Horst Sigl, a prosecutor in the southern city of Graz, said authorities suspect that researchers at the Technical University of Graz might have violated the dignity of the dead by using bodies in tests.

”The core of the problem is whether those used in the tests or their relatives gave permission,” he said in a telephone interview.

The researchers used 21 bodies provided by the Medical University in Graz for tests performed between 1994 and 2003, said Alice Senarclens de Grancy, a spokesperson for the Technical University. The Medical University did not immediately return a phone call requesting comment.

Anyone convicted in the case could face imprisonment for up to six months or a fine, Sigl said, adding that the preliminary investigation likely will be finished in about a month.

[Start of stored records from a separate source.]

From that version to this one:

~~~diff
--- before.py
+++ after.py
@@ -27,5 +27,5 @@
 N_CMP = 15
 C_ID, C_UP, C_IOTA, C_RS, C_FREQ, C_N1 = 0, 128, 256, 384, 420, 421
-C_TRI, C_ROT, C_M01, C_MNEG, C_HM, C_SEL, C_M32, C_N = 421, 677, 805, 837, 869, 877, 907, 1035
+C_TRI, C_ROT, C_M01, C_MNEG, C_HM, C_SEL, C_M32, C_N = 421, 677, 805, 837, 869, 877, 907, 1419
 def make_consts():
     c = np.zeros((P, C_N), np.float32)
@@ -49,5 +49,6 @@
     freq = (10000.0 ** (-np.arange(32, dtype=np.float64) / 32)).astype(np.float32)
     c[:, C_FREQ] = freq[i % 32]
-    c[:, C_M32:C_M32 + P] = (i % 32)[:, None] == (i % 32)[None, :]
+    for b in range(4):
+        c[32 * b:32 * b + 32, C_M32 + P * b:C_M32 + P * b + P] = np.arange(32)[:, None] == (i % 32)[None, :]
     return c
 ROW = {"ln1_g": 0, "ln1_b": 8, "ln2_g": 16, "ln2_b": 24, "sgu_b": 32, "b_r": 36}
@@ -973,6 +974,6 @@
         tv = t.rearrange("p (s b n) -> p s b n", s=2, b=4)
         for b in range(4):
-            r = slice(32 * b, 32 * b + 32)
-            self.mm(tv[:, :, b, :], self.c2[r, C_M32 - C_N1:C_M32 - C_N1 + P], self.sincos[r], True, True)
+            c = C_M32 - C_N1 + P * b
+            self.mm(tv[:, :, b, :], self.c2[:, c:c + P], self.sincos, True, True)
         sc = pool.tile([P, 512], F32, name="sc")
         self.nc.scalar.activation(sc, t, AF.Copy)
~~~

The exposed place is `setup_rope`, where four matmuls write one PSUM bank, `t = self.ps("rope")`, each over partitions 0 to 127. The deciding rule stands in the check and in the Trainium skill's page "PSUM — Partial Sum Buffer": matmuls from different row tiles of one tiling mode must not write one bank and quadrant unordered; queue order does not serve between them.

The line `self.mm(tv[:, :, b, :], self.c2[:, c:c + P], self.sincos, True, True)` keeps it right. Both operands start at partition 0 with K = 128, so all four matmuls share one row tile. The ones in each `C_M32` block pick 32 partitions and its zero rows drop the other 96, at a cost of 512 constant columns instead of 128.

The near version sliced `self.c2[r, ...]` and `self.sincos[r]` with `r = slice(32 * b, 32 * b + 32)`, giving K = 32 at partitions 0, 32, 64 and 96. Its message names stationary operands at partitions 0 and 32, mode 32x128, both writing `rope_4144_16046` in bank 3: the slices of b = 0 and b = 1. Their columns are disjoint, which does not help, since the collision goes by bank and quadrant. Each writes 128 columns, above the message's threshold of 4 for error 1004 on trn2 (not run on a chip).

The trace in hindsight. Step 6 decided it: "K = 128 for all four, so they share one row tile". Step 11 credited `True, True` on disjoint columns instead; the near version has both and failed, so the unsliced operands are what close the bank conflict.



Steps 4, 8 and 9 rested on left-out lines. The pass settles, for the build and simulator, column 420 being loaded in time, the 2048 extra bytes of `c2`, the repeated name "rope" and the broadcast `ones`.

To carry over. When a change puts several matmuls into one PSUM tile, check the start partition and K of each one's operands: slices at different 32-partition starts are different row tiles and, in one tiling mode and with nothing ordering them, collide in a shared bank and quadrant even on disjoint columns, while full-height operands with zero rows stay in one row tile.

Senarclens de Grancy rejected any suggestion that the dignity of the dead could have been disturbed in the tests, saying they were carried out under strict ethical standards.

”It’s not in any way a crash test as you might think about it,” she said. ”There is no car, there is no wall.”

During the tests, the bodies were placed in seats that moved with speeds up to 15kph before being stopped in an effort to simulate a rear-end collision. Scientists observed how the bodies’ vertebrae, upper bodies and backs moved.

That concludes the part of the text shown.